* TASK ITEM
Nothing but a number should be given: the count of lines in the data that include the string "this".

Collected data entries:
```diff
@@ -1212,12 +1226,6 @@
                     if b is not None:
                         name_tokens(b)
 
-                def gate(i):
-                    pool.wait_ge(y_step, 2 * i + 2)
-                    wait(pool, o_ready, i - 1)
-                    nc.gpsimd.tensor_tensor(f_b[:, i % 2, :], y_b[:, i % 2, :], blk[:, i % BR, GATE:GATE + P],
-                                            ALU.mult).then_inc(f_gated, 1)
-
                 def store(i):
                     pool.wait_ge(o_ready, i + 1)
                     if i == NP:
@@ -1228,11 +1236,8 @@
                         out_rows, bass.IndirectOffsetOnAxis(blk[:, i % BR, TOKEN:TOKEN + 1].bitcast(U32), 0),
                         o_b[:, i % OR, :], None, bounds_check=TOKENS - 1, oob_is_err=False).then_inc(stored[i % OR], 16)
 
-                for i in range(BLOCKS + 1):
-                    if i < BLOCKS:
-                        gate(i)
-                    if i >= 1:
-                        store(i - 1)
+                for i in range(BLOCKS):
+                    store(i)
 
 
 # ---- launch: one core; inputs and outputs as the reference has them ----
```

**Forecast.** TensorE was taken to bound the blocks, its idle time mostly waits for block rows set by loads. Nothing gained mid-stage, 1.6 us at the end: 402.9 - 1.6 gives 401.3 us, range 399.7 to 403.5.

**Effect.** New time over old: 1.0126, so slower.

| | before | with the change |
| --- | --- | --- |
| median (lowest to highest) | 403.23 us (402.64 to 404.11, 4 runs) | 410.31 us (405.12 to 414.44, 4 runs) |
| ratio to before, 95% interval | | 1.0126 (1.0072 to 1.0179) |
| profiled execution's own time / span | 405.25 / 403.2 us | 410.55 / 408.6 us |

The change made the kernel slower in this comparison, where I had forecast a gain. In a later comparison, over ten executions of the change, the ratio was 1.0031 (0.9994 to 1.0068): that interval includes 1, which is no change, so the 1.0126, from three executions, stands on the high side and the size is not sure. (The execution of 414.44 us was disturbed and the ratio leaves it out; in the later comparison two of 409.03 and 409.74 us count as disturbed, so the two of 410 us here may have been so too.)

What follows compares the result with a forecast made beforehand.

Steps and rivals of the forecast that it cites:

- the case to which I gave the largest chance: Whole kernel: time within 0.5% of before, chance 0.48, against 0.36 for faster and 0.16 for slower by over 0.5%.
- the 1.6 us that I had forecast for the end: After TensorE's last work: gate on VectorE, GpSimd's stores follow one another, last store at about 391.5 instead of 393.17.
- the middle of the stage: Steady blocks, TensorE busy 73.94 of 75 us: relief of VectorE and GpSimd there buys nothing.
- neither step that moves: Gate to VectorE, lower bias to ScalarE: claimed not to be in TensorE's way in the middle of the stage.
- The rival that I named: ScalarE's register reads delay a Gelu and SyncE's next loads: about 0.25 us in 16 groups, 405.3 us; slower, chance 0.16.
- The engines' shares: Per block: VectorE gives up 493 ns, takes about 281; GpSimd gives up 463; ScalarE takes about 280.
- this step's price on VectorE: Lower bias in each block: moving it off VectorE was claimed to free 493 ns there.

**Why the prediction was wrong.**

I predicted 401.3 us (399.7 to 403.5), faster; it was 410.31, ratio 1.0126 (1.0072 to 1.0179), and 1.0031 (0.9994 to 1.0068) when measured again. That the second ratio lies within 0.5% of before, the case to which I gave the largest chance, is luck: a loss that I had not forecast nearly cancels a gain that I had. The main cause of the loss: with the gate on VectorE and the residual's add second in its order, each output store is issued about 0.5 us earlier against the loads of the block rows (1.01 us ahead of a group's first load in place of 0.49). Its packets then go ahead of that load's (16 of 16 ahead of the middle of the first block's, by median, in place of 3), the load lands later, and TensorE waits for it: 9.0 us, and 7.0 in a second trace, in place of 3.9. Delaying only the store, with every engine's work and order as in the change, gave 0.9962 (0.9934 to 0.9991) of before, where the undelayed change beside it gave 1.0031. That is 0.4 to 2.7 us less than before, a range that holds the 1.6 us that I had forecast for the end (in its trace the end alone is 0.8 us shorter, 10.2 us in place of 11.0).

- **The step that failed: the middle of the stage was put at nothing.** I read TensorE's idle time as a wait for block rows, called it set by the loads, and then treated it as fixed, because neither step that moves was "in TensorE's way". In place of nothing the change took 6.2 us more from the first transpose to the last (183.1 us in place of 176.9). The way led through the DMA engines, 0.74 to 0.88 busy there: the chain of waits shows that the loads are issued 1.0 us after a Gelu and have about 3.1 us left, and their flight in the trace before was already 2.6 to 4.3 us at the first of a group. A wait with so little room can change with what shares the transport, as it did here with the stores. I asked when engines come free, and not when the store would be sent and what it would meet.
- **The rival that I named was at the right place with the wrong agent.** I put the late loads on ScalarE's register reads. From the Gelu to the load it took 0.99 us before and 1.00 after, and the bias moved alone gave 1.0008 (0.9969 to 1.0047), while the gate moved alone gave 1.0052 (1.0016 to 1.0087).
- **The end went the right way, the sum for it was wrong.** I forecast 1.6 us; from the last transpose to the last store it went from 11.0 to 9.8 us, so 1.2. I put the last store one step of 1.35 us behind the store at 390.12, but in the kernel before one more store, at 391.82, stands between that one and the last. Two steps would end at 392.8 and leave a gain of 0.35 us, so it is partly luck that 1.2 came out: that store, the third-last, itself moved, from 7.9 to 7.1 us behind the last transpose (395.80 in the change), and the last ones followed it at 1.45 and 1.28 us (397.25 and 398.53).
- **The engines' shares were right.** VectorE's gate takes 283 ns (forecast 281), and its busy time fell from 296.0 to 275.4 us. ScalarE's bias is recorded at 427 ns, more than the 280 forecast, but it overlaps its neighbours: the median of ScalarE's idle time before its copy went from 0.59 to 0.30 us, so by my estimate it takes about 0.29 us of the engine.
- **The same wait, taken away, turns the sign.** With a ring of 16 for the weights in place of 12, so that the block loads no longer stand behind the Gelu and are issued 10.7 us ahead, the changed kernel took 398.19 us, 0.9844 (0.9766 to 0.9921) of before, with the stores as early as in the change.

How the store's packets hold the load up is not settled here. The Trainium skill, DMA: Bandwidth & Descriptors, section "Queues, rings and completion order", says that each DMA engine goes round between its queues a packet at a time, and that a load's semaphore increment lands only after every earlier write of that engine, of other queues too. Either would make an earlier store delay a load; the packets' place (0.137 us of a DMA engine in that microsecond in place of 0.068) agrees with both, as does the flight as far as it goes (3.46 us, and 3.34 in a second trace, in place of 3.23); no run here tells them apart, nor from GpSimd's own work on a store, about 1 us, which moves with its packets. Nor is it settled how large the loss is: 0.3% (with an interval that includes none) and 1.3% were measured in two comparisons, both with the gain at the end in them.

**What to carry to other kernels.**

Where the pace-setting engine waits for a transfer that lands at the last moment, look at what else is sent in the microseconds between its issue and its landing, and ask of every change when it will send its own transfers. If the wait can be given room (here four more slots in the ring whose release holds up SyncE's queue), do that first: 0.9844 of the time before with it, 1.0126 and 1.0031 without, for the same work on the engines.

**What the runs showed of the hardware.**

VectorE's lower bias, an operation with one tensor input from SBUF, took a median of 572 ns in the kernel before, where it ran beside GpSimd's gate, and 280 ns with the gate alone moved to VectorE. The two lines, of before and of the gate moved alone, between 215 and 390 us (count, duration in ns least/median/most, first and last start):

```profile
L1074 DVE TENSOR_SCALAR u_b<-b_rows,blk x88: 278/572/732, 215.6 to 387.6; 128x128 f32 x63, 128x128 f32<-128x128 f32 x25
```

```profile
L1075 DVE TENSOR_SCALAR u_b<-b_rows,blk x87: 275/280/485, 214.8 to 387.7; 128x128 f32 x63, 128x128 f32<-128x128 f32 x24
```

* EXPECTED OUTPUT
2